▶ [Given information]:
::::::::

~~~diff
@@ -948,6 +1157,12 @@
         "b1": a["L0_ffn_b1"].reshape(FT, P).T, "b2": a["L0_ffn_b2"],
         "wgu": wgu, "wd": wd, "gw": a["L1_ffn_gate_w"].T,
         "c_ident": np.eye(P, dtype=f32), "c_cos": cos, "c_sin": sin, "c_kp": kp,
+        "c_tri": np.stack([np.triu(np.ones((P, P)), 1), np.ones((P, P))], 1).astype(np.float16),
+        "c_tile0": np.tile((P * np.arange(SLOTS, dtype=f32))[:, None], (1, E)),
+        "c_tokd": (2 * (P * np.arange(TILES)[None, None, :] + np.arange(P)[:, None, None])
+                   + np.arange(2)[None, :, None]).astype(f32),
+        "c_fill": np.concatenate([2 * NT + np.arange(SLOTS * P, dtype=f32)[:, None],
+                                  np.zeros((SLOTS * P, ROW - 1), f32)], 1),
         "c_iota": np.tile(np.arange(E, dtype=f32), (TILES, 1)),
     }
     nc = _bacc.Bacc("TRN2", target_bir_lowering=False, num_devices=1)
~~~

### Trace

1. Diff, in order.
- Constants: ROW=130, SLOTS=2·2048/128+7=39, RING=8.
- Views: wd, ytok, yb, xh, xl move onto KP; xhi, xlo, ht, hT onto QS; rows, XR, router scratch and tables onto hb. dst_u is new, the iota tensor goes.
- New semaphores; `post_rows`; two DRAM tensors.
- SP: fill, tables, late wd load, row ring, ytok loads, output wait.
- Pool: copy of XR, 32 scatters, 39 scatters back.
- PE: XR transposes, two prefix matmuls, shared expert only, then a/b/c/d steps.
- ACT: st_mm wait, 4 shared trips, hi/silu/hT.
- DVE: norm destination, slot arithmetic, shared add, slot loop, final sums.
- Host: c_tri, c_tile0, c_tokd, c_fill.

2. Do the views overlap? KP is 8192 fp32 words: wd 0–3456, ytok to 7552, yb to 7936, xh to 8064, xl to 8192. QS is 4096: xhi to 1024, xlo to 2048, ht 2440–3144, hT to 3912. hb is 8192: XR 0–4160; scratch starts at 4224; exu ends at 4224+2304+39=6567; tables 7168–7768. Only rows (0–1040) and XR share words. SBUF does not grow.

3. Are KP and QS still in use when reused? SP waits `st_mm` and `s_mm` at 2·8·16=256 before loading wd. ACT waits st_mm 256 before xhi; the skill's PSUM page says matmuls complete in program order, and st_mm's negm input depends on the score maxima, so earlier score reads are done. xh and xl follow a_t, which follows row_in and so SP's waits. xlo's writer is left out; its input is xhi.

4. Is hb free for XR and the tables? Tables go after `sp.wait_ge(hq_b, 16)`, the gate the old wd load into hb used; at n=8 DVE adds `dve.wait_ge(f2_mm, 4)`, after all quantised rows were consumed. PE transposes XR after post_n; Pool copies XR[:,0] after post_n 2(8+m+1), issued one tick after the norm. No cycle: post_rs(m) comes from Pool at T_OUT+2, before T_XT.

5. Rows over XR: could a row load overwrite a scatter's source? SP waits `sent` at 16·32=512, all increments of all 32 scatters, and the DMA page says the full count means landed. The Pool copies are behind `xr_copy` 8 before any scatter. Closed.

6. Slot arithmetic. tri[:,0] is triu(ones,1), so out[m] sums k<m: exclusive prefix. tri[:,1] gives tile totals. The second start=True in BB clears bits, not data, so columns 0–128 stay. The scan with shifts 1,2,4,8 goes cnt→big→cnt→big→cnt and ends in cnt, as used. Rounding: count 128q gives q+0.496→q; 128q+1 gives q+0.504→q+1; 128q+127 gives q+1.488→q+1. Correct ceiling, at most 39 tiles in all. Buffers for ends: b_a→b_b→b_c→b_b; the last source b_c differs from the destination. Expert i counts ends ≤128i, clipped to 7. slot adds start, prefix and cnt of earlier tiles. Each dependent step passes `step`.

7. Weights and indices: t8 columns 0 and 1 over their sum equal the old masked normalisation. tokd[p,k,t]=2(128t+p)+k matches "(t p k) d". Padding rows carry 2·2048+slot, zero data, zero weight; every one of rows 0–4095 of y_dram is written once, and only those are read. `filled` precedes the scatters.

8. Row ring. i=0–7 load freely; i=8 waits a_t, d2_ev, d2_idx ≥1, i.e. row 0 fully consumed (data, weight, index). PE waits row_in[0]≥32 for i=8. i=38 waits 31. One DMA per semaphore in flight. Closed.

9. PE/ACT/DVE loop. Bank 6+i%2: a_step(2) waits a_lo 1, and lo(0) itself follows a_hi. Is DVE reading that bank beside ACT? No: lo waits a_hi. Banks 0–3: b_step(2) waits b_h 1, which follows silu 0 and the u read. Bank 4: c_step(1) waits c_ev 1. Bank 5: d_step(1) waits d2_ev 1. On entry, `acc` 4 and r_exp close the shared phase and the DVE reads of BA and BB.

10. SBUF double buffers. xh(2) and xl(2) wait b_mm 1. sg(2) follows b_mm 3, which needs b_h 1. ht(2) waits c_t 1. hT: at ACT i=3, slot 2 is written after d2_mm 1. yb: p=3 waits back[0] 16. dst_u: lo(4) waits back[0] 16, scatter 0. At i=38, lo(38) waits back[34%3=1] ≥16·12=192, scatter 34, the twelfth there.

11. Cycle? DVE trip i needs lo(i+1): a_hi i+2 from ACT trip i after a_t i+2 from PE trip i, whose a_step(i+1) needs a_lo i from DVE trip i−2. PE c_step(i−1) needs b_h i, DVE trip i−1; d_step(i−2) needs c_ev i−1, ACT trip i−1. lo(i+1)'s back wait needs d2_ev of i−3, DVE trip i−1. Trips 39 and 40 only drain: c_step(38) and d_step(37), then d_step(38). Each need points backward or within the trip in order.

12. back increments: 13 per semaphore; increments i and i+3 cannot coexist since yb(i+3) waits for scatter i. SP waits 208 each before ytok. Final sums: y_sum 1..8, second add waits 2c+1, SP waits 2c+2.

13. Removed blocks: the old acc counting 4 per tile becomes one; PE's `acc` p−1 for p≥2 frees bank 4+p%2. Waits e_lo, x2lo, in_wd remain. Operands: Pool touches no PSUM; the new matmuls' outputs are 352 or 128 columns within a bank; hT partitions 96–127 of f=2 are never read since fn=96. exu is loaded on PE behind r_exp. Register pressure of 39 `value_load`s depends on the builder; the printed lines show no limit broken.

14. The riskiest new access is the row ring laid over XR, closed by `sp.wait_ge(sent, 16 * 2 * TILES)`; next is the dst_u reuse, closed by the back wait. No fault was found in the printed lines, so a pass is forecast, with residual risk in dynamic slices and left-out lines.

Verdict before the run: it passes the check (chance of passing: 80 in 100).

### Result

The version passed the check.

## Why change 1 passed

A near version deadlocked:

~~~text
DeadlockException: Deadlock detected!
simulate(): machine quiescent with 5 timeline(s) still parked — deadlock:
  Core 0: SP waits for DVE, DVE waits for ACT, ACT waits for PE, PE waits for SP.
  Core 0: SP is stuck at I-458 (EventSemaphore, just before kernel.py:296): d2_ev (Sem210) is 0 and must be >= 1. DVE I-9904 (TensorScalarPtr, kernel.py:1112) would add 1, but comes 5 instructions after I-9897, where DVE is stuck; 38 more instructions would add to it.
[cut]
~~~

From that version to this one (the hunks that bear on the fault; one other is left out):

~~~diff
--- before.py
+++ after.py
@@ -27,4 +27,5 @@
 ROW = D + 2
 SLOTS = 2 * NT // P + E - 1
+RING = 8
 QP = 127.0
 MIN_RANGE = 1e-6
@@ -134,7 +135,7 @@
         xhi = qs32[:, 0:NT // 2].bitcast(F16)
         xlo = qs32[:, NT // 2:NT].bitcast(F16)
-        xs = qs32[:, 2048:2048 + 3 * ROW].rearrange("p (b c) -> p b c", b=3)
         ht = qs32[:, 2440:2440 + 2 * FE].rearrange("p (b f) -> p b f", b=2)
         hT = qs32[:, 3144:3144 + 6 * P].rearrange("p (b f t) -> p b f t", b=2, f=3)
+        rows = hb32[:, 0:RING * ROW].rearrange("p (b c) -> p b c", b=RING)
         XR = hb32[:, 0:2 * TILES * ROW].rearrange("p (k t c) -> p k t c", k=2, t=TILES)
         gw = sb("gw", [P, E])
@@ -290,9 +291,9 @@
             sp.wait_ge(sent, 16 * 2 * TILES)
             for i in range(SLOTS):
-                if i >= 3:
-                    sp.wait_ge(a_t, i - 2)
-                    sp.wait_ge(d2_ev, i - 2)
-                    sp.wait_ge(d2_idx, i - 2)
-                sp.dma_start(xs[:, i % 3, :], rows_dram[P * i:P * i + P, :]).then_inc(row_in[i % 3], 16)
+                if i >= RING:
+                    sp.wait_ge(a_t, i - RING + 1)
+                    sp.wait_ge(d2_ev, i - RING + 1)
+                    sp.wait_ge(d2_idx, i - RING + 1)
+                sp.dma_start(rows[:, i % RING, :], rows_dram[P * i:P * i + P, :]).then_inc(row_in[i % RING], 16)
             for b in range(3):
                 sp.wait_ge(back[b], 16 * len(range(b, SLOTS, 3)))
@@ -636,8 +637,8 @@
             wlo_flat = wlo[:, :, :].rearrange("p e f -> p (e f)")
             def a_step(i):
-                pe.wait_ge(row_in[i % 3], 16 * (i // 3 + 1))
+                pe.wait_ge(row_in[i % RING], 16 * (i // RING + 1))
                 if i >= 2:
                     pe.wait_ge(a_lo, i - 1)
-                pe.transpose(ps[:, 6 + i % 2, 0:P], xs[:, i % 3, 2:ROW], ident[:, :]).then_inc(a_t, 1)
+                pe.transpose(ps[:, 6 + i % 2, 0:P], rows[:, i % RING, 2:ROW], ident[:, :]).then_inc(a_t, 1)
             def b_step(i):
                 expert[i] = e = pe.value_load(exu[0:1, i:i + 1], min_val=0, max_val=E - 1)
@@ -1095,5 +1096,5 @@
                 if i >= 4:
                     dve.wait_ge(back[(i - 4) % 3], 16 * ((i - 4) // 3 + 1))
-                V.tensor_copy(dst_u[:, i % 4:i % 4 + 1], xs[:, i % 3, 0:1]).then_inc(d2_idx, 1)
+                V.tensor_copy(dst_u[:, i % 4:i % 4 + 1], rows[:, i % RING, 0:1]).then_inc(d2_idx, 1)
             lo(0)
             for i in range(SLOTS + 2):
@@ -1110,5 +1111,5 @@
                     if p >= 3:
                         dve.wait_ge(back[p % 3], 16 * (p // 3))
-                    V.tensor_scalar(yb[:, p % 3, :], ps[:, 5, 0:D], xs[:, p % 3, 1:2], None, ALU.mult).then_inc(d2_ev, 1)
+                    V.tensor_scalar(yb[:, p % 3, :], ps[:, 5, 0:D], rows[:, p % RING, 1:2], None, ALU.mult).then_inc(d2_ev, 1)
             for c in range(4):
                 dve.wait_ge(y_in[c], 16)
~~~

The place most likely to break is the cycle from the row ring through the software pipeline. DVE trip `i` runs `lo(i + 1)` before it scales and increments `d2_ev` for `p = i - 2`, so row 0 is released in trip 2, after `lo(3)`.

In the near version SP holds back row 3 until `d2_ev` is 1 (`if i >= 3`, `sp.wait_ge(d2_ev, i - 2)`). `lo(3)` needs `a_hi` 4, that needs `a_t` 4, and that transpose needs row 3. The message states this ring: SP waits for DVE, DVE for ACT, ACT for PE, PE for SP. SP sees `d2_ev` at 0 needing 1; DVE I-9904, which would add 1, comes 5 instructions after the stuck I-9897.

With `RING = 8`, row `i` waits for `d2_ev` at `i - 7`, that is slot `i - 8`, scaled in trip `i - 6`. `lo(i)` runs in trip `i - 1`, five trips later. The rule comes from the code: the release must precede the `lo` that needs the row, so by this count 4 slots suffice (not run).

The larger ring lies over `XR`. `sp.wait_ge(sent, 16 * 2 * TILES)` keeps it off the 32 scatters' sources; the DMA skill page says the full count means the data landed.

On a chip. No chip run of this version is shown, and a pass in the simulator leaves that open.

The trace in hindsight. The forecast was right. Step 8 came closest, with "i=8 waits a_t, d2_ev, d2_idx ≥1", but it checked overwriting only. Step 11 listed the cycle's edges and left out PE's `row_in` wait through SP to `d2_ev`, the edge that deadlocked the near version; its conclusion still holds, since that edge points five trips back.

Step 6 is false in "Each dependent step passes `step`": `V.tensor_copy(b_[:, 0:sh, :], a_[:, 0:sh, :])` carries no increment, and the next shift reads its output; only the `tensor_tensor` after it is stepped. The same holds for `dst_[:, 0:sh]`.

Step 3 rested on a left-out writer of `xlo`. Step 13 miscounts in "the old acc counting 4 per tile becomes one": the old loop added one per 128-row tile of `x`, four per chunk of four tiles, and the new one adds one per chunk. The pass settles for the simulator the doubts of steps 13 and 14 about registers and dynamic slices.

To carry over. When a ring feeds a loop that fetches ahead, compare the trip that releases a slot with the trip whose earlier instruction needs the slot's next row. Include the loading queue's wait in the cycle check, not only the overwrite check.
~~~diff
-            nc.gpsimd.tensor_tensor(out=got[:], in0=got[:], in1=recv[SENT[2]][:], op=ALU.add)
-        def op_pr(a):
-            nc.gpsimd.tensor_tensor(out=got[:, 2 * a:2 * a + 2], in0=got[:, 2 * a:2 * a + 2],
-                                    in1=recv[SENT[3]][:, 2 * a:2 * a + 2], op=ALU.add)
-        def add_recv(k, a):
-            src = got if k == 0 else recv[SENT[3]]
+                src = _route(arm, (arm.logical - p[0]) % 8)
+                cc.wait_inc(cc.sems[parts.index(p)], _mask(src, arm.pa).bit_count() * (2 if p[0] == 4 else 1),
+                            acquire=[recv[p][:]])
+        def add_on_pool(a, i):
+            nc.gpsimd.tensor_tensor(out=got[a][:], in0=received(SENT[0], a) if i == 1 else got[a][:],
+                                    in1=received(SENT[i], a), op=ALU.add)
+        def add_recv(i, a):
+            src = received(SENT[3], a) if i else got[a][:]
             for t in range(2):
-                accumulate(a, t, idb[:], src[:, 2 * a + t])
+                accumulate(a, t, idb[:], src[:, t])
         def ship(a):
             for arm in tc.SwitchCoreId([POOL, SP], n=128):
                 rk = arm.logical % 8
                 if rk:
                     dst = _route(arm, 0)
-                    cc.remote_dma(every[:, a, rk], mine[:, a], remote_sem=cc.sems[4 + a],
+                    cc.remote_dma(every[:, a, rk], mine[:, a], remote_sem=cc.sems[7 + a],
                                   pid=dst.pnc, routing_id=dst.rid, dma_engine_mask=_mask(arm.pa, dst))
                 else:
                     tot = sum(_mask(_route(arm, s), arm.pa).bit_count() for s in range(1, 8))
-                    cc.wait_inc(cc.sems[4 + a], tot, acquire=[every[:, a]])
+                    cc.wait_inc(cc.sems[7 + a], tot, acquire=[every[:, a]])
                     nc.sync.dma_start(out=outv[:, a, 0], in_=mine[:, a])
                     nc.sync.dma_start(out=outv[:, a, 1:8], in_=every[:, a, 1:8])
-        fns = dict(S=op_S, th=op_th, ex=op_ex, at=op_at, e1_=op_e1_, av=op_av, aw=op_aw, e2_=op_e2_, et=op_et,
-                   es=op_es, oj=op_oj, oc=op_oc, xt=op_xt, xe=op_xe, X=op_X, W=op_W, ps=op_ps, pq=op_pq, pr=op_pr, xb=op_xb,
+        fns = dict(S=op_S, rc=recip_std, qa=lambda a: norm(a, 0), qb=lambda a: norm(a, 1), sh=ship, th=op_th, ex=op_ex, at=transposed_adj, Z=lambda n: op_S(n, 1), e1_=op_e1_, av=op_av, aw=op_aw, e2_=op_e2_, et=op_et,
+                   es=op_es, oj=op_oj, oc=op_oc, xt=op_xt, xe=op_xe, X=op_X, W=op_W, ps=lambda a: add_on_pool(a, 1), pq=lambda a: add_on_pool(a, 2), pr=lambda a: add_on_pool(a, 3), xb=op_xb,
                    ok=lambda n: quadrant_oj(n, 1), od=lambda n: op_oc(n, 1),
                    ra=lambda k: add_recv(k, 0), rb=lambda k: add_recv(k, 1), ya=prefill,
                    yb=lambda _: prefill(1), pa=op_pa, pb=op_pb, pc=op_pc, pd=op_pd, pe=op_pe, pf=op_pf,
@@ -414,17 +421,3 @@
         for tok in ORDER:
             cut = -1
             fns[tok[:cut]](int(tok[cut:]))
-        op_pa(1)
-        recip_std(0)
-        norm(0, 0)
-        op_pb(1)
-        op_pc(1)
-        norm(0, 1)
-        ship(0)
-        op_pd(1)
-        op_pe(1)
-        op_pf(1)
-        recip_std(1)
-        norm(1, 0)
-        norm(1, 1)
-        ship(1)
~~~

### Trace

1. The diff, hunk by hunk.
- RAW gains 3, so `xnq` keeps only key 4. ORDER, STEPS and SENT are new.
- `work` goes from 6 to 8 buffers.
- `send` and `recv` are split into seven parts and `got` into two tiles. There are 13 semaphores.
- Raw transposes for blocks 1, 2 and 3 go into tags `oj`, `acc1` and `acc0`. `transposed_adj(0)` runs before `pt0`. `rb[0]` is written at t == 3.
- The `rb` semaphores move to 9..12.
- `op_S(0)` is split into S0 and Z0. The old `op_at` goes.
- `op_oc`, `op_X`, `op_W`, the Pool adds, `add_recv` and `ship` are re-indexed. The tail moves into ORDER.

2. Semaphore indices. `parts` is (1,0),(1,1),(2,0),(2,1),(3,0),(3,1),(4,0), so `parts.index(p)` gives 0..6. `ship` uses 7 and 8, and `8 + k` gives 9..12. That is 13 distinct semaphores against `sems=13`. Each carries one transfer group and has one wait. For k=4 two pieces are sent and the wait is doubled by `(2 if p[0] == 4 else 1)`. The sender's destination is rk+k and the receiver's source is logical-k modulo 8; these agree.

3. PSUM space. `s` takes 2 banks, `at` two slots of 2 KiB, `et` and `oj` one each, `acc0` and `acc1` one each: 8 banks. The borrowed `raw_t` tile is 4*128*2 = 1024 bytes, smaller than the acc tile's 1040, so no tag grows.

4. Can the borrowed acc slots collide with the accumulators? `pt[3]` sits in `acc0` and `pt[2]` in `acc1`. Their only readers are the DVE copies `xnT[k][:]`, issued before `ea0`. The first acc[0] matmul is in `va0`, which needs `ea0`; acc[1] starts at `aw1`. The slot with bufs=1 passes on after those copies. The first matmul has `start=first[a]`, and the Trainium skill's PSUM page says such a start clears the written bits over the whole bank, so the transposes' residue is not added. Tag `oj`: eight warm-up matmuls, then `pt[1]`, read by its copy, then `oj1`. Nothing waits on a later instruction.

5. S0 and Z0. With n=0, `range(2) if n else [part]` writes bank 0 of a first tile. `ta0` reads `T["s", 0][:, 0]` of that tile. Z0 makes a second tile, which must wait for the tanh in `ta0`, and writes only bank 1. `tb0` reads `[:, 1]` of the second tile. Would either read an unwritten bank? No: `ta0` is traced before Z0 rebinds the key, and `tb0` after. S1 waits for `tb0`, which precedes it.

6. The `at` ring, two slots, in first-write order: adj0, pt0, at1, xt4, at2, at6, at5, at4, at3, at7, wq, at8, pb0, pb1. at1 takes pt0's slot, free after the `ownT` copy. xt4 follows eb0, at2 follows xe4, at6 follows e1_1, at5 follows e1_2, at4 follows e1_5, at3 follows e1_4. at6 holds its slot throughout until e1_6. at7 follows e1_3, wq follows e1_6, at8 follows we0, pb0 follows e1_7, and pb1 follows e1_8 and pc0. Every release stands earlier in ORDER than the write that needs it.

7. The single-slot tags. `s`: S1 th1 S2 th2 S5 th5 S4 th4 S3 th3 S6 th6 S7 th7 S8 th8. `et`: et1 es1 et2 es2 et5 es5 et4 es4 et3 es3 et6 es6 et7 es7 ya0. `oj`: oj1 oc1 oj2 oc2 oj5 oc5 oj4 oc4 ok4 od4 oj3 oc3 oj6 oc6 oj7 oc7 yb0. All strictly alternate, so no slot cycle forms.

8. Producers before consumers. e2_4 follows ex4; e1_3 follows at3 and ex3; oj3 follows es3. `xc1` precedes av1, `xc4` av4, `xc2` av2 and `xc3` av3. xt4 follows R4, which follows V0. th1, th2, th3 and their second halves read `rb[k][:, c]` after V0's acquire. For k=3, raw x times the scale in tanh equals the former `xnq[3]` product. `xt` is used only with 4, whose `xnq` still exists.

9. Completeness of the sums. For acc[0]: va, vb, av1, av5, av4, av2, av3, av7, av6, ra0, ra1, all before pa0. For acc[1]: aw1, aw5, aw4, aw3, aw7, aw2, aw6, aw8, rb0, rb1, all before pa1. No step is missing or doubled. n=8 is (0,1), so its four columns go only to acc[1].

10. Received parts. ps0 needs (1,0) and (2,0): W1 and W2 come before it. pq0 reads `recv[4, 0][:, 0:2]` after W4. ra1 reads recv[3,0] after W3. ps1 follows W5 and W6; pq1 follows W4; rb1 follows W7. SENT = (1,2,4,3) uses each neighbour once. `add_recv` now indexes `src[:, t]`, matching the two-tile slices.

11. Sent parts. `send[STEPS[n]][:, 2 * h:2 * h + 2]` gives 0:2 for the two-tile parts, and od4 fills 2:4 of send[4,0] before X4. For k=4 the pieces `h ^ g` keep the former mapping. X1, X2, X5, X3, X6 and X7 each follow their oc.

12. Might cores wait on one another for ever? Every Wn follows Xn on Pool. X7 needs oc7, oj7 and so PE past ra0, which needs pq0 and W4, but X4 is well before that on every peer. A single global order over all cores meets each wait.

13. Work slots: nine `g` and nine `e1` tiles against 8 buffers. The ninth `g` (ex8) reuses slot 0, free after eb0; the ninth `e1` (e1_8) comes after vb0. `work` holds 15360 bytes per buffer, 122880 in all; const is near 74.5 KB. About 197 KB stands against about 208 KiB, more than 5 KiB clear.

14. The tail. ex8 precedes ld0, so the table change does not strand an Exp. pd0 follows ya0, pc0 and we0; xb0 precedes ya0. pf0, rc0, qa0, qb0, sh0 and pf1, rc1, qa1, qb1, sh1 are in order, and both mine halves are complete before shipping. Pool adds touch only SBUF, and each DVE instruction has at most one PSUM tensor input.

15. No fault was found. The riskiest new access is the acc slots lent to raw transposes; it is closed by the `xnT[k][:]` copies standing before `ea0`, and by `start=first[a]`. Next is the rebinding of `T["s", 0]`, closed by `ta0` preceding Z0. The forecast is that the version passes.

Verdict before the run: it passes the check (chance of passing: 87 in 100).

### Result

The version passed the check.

::::::::

▶ [Task statement]:
A verbatim transcription is needed of the lines above, starting at the line with "4. Is hb free" and ending at the line with "6. Slot arithmetic.", both included, and of nothing else.

▶ [Final answer]:
4. Is hb free for XR and the tables? Tables go after `sp.wait_ge(hq_b, 16)`, the gate the old wd load into hb used; at n=8 DVE adds `dve.wait_ge(f2_mm, 4)`, after all quantised rows were consumed. PE transposes XR after post_n; Pool copies XR[:,0] after post_n 2(8+m+1), issued one tick after the norm. No cycle: post_rs(m) comes from Pool at T_OUT+2, before T_XT.

5. Rows over XR: could a row load overwrite a scatter's source? SP waits `sent` at 16·32=512, all increments of all 32 scatters, and the DMA page says the full count means landed. The Pool copies are behind `xr_copy` 8 before any scatter. Closed.

6. Slot arithmetic. tri[:,0] is triu(ones,1), so out[m] sums k<m: exclusive prefix. tri[:,1] gives tile totals. The second start=True in BB clears bits, not data, so columns 0–128 stay. The scan with shifts 1,2,4,8 goes cnt→big→cnt→big→cnt and ends in cnt, as used. Rounding: count 128q gives q+0.496→q; 128q+1 gives q+0.504→q+1; 128q+127 gives q+1.488→q+1. Correct ceiling, at most 39 tiles in all. Buffers for ends: b_a→b_b→b_c→b_b; the last source b_c differs from the destination. Expert i counts ends ≤128i, clipped to 7. slot adds start, prefix and cnt of earlier tiles. Each dependent step passes `step`.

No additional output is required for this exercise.